High-Performance GeTe Thermoelectrics in Both Rhombohedral and Cubic Phases.

Abstract

GeTe experiences phase transition between cubic and rhombohedral through distortion along the [111] direction. Cubic GeTe shares the similarity of a two-valence-band structure (high-energy L and low-energy Σ bands) with other cubic IV-VI semiconductors such as PbTe, SnTe, and PbSe, and all show a high thermoelectric performance due to a high band degeneracy. Very recently, the two valence bands were found to switch in energy in rhombohedral GeTe and to be split due to symmetry-breaking of the crystal structure. This enables the overall band degeneracy to be manipulated either by the control of symmetry-induced degeneracy or by the design of energy-aligned orbital degeneracy.
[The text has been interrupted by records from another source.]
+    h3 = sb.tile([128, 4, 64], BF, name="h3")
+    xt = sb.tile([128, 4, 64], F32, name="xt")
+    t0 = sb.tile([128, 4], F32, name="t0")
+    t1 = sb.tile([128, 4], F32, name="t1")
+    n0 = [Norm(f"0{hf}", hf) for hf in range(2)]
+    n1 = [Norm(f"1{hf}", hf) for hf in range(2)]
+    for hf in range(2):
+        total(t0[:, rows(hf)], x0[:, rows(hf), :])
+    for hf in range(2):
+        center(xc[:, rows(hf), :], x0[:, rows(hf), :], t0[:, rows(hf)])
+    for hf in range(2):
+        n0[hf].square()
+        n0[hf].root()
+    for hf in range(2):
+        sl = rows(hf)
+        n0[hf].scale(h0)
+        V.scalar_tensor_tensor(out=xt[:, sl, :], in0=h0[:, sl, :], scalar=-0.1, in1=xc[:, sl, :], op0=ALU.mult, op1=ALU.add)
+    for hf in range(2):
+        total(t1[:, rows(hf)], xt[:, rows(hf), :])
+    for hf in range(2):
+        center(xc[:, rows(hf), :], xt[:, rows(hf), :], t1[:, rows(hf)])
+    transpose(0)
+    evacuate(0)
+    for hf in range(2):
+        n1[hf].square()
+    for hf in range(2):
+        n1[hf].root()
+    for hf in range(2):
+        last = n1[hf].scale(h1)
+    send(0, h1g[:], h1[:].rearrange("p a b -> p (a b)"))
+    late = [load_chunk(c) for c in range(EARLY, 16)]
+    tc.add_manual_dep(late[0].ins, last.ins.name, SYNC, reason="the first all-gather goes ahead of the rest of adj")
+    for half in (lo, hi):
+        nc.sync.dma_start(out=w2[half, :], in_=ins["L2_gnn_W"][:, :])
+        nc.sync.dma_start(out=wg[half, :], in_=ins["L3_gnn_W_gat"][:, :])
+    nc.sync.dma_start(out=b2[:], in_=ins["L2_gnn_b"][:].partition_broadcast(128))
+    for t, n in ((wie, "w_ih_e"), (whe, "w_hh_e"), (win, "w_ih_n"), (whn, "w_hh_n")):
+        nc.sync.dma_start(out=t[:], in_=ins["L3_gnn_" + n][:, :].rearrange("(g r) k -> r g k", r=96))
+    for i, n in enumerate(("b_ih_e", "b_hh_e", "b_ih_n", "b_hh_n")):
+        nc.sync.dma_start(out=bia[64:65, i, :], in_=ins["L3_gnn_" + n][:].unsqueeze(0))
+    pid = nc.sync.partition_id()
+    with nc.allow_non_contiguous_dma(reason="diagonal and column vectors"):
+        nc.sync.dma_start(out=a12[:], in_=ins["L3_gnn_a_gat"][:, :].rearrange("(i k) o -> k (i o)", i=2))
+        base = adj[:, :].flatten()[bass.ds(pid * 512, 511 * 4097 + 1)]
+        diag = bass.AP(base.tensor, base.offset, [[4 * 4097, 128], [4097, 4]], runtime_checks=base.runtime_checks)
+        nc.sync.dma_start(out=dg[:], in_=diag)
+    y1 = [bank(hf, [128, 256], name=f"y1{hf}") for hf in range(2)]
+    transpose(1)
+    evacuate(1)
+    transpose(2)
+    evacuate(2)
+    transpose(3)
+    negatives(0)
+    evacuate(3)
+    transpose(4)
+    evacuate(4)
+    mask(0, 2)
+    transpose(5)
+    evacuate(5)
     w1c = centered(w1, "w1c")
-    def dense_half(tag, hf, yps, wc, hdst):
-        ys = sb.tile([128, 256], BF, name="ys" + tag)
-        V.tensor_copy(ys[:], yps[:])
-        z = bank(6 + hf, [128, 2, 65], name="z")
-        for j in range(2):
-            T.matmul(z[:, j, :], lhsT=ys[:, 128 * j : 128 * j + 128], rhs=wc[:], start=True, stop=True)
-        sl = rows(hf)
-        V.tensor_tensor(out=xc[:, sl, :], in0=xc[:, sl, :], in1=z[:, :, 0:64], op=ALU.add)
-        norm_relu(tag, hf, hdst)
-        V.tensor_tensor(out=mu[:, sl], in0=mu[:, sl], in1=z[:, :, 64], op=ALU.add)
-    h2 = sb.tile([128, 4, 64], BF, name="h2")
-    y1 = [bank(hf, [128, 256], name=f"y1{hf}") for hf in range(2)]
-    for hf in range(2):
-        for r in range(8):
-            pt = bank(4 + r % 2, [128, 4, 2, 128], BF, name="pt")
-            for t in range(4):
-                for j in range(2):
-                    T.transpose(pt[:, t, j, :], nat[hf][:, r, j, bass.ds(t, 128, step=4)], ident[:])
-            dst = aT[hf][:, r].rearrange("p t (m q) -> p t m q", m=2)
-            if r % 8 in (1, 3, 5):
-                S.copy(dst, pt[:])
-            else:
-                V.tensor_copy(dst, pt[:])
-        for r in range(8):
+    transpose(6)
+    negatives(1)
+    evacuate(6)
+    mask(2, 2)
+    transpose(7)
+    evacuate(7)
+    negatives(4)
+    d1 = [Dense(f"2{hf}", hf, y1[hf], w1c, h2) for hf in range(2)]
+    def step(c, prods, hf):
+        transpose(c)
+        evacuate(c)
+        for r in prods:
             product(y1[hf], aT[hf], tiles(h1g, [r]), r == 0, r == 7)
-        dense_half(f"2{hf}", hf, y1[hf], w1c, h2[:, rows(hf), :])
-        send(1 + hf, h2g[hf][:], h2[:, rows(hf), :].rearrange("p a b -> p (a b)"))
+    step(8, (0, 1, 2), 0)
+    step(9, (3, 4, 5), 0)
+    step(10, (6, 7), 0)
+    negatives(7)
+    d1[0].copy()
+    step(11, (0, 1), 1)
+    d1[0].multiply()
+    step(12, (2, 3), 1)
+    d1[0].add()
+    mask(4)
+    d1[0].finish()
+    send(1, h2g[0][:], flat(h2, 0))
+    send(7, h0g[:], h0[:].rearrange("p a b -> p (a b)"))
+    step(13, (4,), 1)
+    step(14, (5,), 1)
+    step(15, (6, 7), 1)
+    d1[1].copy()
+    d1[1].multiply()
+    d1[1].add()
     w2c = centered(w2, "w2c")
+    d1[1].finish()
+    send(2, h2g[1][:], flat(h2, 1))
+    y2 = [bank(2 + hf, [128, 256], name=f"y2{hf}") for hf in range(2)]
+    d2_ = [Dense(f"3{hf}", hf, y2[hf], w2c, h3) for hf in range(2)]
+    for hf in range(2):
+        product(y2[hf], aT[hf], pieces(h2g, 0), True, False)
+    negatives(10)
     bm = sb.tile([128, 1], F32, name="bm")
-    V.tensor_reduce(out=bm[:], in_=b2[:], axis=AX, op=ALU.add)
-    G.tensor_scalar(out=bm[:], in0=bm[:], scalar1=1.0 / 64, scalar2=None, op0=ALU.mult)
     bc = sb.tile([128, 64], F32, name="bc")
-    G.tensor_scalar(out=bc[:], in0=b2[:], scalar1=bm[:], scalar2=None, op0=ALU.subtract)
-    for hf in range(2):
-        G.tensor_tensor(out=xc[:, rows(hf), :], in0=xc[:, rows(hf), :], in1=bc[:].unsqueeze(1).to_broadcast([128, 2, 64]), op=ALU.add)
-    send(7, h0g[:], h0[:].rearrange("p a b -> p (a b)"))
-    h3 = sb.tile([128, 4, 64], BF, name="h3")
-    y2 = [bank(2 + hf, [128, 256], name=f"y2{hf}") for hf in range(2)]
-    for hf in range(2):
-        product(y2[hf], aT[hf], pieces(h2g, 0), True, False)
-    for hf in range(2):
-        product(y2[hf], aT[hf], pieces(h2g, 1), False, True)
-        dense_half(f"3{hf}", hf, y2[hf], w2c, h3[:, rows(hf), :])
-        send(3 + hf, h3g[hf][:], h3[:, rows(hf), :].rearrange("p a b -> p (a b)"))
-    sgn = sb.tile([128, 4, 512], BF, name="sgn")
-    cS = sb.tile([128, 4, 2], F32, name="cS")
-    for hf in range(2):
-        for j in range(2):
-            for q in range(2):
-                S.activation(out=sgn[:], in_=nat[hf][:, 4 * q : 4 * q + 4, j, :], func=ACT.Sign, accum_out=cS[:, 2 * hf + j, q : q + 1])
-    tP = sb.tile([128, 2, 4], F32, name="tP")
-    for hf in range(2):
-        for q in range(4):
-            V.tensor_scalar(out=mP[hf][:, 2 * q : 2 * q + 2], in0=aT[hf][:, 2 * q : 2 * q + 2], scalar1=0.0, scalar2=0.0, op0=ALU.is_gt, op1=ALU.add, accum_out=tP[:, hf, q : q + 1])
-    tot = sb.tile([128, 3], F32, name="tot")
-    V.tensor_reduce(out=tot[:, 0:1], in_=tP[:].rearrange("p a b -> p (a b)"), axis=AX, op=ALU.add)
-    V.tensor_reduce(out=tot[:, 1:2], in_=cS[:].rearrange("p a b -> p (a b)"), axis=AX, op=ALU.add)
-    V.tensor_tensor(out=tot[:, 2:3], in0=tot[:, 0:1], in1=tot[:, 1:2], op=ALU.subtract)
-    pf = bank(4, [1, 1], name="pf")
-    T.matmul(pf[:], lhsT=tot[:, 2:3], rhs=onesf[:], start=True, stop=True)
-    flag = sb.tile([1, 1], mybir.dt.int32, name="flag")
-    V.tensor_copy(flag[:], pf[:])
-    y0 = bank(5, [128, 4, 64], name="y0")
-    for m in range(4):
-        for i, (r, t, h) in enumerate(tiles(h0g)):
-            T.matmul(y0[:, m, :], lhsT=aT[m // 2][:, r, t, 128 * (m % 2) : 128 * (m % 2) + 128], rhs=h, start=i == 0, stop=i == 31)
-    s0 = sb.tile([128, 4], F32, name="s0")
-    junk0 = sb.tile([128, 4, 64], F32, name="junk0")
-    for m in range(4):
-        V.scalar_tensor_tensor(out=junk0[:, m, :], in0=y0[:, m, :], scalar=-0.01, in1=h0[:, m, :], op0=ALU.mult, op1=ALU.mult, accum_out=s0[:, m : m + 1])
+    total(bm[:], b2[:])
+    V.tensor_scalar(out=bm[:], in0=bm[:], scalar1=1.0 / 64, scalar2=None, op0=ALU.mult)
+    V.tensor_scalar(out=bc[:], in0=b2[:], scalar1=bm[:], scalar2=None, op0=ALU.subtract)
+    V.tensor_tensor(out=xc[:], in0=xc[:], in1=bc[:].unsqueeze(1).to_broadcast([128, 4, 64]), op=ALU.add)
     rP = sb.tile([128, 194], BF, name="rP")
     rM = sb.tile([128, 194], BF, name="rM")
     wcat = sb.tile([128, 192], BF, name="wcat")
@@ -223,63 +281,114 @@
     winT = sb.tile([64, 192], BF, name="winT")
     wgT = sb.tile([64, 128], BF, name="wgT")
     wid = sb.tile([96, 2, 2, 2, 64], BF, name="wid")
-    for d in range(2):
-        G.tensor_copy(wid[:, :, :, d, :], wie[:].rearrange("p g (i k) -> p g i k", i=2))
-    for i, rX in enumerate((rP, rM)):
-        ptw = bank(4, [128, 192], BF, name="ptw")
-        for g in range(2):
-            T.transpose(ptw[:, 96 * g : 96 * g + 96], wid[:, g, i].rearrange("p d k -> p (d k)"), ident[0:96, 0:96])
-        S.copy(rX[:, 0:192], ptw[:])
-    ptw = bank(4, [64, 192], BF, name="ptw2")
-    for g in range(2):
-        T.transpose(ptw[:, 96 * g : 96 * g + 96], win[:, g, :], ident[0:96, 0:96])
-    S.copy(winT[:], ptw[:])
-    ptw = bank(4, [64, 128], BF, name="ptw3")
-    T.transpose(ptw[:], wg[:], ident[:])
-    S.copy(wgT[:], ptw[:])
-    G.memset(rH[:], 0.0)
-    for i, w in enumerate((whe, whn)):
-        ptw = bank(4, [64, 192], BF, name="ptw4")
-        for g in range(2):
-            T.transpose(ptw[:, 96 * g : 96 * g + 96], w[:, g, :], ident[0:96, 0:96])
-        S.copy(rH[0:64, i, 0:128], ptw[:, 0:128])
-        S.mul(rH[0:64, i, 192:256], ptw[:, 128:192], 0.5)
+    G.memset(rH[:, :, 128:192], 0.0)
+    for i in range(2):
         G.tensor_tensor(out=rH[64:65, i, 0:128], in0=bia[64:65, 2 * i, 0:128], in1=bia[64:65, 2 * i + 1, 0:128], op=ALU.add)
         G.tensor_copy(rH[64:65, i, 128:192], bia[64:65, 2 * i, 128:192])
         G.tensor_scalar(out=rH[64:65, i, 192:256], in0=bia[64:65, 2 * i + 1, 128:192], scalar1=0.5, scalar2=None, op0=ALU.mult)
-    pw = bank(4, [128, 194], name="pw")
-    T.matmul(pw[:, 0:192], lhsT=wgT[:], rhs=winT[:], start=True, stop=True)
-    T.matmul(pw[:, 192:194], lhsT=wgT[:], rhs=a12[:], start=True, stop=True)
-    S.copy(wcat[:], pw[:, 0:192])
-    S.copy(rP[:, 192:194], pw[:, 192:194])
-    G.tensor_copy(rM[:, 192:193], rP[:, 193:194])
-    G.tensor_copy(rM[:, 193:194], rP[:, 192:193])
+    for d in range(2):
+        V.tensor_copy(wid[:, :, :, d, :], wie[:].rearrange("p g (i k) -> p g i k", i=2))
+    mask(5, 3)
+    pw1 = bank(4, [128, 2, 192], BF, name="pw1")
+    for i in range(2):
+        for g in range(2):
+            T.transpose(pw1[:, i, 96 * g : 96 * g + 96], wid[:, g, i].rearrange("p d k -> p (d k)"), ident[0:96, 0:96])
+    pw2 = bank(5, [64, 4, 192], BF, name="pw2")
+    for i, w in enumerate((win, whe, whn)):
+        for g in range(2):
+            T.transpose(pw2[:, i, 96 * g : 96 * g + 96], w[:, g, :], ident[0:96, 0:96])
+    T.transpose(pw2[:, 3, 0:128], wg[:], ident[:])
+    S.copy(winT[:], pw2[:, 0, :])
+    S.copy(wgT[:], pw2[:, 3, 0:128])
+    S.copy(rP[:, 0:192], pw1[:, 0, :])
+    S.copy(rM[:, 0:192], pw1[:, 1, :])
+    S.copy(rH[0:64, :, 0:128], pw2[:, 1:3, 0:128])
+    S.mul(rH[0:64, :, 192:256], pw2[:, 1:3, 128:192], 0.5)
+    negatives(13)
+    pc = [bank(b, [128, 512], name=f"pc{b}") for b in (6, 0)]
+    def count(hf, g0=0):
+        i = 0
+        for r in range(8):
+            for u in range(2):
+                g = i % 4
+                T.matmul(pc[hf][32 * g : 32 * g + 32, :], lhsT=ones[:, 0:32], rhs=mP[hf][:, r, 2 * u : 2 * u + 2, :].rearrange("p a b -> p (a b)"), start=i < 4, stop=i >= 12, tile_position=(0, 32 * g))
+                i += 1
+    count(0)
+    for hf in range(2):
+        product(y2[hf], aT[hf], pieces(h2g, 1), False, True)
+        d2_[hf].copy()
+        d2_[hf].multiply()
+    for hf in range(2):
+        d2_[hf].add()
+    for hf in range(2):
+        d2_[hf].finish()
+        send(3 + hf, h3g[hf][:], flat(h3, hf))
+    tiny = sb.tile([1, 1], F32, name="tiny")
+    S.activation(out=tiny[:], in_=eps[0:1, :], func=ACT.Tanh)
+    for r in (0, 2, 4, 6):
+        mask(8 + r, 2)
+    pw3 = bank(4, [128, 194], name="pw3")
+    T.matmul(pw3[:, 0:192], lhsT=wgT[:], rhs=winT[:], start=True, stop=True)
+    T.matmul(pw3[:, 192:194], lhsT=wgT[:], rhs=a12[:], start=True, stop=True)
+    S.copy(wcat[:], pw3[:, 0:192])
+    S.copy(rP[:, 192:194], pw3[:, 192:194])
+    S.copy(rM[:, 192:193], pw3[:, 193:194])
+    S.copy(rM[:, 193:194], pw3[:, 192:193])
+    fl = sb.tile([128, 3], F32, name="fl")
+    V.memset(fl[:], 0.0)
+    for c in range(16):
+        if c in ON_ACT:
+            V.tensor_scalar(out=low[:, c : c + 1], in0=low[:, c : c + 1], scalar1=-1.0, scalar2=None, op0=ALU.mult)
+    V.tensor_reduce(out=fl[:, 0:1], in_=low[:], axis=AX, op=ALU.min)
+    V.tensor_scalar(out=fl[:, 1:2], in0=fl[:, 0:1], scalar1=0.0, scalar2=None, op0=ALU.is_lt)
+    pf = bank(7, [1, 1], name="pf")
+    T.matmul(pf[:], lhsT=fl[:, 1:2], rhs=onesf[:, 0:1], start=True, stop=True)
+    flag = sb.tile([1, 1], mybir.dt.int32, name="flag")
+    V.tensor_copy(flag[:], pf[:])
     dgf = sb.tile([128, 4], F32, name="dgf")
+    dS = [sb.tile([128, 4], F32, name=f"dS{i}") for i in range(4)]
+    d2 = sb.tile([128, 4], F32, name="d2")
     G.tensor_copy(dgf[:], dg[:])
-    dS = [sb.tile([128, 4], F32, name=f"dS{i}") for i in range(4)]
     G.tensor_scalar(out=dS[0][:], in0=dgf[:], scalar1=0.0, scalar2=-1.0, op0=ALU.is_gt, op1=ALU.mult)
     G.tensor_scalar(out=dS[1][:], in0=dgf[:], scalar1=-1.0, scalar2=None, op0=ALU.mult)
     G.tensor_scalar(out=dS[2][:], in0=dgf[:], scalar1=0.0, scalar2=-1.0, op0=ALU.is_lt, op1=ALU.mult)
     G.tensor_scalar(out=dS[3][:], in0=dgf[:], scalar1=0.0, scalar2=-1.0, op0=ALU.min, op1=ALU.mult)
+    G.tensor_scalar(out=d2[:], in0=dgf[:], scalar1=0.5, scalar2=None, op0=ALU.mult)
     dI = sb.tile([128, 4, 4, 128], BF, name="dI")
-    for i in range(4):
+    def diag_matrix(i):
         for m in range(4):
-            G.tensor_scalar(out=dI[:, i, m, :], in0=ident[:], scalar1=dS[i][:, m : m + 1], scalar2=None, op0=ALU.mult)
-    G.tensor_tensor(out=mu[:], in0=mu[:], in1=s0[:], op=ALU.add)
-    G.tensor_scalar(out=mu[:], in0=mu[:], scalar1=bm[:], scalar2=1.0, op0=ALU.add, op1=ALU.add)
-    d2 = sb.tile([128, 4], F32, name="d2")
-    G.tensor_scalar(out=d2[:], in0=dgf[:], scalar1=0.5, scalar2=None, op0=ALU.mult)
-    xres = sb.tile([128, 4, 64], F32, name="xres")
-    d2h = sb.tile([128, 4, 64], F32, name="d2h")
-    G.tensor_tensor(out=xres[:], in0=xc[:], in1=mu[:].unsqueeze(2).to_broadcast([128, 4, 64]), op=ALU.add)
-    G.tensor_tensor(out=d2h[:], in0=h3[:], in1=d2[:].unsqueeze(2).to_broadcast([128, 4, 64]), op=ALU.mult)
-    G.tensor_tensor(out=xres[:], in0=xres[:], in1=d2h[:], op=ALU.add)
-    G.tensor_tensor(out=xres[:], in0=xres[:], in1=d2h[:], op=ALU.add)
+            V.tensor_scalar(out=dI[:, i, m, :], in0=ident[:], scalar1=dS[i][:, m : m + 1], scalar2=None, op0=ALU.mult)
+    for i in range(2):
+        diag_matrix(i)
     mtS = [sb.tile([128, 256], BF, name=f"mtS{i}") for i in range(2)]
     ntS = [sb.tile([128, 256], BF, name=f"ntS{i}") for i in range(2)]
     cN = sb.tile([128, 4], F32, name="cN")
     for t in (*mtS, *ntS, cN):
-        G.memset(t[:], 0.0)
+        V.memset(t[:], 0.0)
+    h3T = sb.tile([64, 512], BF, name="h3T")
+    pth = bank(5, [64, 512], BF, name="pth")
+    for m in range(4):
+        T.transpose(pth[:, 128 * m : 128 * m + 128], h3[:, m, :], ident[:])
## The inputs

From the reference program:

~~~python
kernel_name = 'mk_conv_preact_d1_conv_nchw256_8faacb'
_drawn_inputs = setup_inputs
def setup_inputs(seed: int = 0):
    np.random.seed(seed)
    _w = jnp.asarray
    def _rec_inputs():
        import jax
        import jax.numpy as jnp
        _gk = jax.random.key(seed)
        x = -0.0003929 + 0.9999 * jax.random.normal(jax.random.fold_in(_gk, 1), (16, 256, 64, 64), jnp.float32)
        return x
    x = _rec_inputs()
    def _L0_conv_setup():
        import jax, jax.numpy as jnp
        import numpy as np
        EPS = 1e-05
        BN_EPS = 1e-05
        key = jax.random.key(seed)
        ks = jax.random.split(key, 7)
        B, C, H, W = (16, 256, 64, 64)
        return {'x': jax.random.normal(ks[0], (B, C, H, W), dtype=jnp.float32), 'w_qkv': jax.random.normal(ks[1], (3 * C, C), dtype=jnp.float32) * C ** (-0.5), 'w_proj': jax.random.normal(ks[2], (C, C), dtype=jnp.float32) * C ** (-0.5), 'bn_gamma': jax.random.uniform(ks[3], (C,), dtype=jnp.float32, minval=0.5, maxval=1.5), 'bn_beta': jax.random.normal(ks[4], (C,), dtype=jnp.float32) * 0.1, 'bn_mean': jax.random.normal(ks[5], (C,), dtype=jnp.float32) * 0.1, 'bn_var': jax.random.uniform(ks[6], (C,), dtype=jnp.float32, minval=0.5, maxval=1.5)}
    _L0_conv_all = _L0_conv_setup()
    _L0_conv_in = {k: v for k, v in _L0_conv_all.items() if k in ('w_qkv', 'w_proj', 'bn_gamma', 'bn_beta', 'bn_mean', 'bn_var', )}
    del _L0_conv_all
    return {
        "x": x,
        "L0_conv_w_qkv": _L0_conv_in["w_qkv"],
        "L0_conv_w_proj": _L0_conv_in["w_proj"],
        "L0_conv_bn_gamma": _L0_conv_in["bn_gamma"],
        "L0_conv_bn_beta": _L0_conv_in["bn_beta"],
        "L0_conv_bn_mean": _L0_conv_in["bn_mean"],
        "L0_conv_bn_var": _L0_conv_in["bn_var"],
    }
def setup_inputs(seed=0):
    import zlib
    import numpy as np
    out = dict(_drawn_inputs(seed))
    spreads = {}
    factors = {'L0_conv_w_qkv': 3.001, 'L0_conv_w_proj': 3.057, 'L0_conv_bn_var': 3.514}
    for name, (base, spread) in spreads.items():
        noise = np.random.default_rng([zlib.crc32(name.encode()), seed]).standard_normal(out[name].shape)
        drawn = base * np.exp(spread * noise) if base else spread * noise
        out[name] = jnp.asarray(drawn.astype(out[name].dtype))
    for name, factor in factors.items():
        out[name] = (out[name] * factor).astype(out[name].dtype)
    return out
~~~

Here, we show Sb-doping for optimizing carrier concentration and manipulating the degree of rhombohedral lattice distortion to maximize the band degeneracy and then electronic performance. In addition, Sb-doping significantly promotes the solubility of PbTe, enhancing the scattering of phonons by Ge/Pb substitutional defects for minimizing the lattice thermal conductivity. This successfully realizes a superior thermoelectric figure of merit, zT of >2 in both rhombohedral and cubic GeTe, demonstrating these alloys as top candidates for thermoelectric applications at T < 800 K. This work further sheds light on the importance of crystal structure symmetry manipulation for advancing thermoelectrics.